Your love gives me a lot of power, courage and motivation to do a lot things. 
I'm afraid of what I will do because staying away from you is driving me crazy. 

"If you think missing me is bad, you should try missing you."

I'm at a loss of words to describe how I'm feeling.
 I used to think people who do a lot of things out of impulse is stupid and if anything bad happens, it's their own fault.  But here I am... falling in love at the speed of light, unable to stop myself and not wanting to stop myself either. 
 If this is a dream, I don't ever want to wake up. 

I never knew love could be this powerful, until I met you.


Sunday, October 05, 2008

Up to this point.. we've already established that we have a tough road ahead of us.. and it's just the beginning.  We're both ready for what's ahead of us.. and going to fight till the end.  I hope we can really stick by our words.  I'm just worried our fairy tale dream will come to an end very soon.   The past two days have been quite memorable and feels like it's out of this world... but the better it is.. the more scared I get. 


Friday, October 03, 2008

Another sleepless night...

So it's 7am in the morning.. and I've been wide awake since 5:30am.  I didn't actually fall asleep till 3am.  But for some odd reason, I just CAN'T seem to fall asleep.  My heart has been pounding for the past 6hrs and I feel like my heart is going to die out any second. 

I wanted to blog about homecoming (in detail) earlier cause I don't want to forget it at all, but right now, my head is overflowing with moments with him.  Can't explain this feeling I get when I'm on the phone with him.. or when he tries to plan the future with me.. or when he tells me he misses me.. or when he tells me to go sleep, but wouldn't hang up.. or when he tries to get me to tell him "I love you". 

Everything is happening so fast that I still think I'm dreaming.  I remember msning with the bff and I told her this is too good to be true and how I feel like I'm in a dream this whole time.  She told me to pinch myself.  And it hurts!  So, I guess this isn't a dream afterall.
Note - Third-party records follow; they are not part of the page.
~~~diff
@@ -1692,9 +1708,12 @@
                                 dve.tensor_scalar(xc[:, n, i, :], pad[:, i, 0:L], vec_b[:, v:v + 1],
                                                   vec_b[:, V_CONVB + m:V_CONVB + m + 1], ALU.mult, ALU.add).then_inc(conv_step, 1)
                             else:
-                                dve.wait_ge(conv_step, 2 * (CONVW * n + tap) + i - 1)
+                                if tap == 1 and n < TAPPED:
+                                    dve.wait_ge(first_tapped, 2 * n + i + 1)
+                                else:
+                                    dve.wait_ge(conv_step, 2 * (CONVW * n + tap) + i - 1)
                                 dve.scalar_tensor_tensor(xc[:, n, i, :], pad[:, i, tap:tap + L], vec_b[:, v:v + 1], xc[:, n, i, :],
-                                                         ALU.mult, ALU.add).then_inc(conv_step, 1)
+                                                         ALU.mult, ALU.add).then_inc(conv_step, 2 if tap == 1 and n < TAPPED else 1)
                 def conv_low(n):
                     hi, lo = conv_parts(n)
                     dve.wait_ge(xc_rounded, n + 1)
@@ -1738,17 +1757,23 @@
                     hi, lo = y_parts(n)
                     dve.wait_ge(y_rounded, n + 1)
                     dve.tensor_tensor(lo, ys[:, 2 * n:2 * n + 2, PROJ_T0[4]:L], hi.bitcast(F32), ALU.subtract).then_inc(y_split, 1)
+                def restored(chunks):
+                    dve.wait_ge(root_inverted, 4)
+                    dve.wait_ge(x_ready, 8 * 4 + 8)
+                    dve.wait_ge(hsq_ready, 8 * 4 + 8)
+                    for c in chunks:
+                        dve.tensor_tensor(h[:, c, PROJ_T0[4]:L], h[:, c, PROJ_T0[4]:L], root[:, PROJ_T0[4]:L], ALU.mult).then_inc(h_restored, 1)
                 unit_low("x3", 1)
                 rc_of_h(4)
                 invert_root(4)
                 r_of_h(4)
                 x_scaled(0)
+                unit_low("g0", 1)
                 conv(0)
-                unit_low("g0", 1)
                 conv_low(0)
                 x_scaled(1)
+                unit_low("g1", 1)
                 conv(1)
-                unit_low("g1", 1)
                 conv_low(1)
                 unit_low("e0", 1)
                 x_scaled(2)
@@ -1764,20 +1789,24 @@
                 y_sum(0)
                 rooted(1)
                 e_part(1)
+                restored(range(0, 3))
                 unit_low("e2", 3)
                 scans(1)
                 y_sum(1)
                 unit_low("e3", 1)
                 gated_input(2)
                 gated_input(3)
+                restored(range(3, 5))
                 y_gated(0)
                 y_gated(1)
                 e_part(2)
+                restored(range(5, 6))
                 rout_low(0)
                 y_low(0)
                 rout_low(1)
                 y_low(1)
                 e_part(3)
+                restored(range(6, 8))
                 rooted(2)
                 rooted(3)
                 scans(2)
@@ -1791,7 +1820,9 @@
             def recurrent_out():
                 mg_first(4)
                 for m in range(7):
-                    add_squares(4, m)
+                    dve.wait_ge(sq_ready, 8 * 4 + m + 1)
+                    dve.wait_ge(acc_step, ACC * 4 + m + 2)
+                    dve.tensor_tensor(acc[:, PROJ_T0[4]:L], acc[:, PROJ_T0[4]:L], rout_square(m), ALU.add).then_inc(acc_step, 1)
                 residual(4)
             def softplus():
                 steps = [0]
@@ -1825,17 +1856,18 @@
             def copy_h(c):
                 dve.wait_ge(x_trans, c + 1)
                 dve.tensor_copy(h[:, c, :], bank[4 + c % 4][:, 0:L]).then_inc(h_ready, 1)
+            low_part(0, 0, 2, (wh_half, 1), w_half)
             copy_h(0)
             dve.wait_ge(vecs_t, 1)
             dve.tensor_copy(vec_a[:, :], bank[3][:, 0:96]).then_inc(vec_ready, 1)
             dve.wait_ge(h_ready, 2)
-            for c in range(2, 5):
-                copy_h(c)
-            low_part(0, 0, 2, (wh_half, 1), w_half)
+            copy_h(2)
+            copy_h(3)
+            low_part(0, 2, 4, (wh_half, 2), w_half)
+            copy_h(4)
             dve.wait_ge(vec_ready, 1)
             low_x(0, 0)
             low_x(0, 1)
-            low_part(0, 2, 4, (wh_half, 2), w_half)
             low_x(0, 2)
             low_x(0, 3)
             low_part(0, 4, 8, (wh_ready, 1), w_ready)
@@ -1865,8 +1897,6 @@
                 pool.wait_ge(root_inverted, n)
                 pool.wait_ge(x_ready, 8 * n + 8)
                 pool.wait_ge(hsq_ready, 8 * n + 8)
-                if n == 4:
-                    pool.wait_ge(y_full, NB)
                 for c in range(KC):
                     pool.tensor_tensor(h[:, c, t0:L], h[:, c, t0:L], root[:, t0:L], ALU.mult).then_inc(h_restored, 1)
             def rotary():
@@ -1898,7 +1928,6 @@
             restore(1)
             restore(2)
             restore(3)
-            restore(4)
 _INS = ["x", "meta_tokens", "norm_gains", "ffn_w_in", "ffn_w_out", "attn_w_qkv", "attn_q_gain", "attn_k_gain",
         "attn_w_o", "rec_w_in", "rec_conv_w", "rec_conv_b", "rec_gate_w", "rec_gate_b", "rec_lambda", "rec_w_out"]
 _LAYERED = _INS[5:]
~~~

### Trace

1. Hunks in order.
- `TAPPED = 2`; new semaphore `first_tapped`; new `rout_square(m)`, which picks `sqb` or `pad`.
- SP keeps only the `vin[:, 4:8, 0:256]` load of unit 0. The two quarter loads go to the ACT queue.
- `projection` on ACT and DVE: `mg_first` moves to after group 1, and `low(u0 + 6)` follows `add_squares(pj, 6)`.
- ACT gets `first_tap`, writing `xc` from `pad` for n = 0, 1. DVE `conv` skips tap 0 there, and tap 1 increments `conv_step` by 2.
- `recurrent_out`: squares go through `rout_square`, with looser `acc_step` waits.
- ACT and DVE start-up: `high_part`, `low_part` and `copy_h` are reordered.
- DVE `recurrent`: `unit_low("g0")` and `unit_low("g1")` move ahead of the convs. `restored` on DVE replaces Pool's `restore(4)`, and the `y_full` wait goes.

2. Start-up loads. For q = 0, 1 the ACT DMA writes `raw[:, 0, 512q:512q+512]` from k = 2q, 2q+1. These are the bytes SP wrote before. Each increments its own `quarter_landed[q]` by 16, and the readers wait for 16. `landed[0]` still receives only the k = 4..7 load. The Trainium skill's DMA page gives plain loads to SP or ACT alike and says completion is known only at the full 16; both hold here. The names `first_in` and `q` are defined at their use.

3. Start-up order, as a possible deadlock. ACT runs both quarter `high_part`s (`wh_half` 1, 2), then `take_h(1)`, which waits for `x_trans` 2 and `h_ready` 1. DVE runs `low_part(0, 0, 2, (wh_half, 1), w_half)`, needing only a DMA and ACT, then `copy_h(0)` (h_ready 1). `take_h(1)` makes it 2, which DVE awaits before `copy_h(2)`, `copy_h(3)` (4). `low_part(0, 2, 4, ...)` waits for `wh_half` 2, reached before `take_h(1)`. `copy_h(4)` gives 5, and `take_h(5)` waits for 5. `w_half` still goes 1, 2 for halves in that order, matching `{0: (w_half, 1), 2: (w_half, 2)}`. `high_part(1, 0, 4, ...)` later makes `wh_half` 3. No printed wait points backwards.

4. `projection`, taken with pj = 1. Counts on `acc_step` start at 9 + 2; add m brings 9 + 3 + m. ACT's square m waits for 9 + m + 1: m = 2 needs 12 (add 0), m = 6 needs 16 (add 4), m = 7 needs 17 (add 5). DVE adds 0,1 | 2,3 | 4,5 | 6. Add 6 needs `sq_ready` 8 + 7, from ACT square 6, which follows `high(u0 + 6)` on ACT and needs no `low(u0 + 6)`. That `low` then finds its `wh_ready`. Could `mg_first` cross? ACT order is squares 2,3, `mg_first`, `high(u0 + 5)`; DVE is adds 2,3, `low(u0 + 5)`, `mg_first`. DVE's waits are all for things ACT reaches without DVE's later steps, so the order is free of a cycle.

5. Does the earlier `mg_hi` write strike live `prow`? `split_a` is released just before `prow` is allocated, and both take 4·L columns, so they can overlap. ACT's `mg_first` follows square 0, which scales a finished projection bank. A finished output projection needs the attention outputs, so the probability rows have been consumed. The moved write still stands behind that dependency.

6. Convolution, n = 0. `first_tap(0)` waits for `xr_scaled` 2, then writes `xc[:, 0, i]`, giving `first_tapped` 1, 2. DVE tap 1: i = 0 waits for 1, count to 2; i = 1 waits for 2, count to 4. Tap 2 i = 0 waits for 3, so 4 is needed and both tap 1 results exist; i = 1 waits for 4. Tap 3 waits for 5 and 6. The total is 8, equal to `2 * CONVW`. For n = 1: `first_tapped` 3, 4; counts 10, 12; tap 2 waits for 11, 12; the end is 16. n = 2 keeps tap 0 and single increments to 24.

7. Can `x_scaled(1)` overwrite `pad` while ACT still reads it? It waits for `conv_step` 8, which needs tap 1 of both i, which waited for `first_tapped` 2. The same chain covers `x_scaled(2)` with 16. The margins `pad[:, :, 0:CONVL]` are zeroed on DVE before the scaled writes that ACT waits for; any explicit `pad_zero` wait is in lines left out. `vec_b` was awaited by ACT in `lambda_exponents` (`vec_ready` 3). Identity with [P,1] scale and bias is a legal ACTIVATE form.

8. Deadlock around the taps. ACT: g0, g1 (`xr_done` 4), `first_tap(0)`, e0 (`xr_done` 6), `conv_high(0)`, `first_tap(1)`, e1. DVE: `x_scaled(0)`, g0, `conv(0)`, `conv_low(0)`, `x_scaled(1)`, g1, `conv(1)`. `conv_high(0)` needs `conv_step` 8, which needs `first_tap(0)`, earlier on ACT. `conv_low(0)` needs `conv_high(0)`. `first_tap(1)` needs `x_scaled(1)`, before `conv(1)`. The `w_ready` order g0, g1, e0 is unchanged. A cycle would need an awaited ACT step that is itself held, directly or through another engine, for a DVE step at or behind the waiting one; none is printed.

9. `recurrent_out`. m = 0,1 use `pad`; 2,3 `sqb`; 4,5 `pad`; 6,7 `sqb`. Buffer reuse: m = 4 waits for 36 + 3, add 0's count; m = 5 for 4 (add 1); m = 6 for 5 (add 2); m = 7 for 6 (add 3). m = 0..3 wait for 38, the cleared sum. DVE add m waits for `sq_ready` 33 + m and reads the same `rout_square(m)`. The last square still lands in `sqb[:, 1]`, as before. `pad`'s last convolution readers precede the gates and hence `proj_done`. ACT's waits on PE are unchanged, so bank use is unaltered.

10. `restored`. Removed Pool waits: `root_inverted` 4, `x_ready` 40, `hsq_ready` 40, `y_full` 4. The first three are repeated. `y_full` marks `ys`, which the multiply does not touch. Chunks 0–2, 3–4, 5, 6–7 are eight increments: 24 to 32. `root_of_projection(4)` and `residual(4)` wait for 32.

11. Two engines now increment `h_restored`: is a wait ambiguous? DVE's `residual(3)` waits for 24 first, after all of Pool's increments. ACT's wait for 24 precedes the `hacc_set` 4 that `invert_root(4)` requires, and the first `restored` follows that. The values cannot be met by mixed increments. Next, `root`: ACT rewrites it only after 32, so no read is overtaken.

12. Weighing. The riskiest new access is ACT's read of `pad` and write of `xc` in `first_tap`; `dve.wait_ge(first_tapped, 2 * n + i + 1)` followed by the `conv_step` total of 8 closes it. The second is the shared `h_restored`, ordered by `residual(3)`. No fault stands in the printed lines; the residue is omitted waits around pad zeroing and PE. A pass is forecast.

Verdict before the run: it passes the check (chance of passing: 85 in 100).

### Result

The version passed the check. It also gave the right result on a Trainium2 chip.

Oh yeah, so did I mention why I'm way too nervous/excited to fall asleep? It's cause I get to see him tomorrow!! Even though I last saw him on Monday, and it's only been 3 days without him, it felt a lot longer.  But at the same time, not too long.. thanks to all those calls, textmsges and msn talks =) We're going to meet up with Alex, Imran and Sophia.. pretty anxious about that.. it's like "meet the parents" but right now it's "meet the friends".. soon enough it'd be "meet his parents"... yikes!!

For about one entire week, I haven't had proper sleep.  Maybe it is true that love gives you a boost of energy.  But whatever this tingly feeling I have when I'm around him, I don't want it to stop, ever. 

Okay, I'm going to try to nap for half an hour before I frantically pack for the weekend!! :D

On a side note, the sun is rising right now!! It'd be more beautiful if he was here...


Wednesday, October 01, 2008

Homecoming Weekend @ Queens

The past weekend, I went to Queens for the second time.  It was homecoming weekend and I went with he-who-shall-not-be-named, Philicia, Sharon, Milton to visit Carmen.  It was one memorable weekend, for sure. 

Some highlights:
- the 3hr drive to queens --> "I hope we don't get robbed".. LOL
- all the cops and police cars around
- walking and getting lost at 3am
- unable to fall asleep
- going to morrison's for brunch
- paying for parking when it was free
- art gallery
- Burn after Reading
- dinner at some viet place
- walking aberdeen street
- predrinking/games
- clubbing
- dancing till i couldn't walk anymore
- another sleepless night
- eating brunch at Denny's
- missing the fedbus to go back to waterloo
- visiting UTSC
- me driving back to waterloo at 2am

and of course.. now i'm screwed for school.. so more updates later!


Friday, September 19, 2008

Waiting for class to start..

I don't get it.. really, I don't.  How can someone be so nice on msn, be so supportive on msn, be such a jerk irl?  I don't get what is going on on their mind.  They were never such a jerk before, what happened now? *sigh* Makes me actually not want to be their friend anymore. 

Anyway, going to head to class now.  After this class, I'm done for the day!!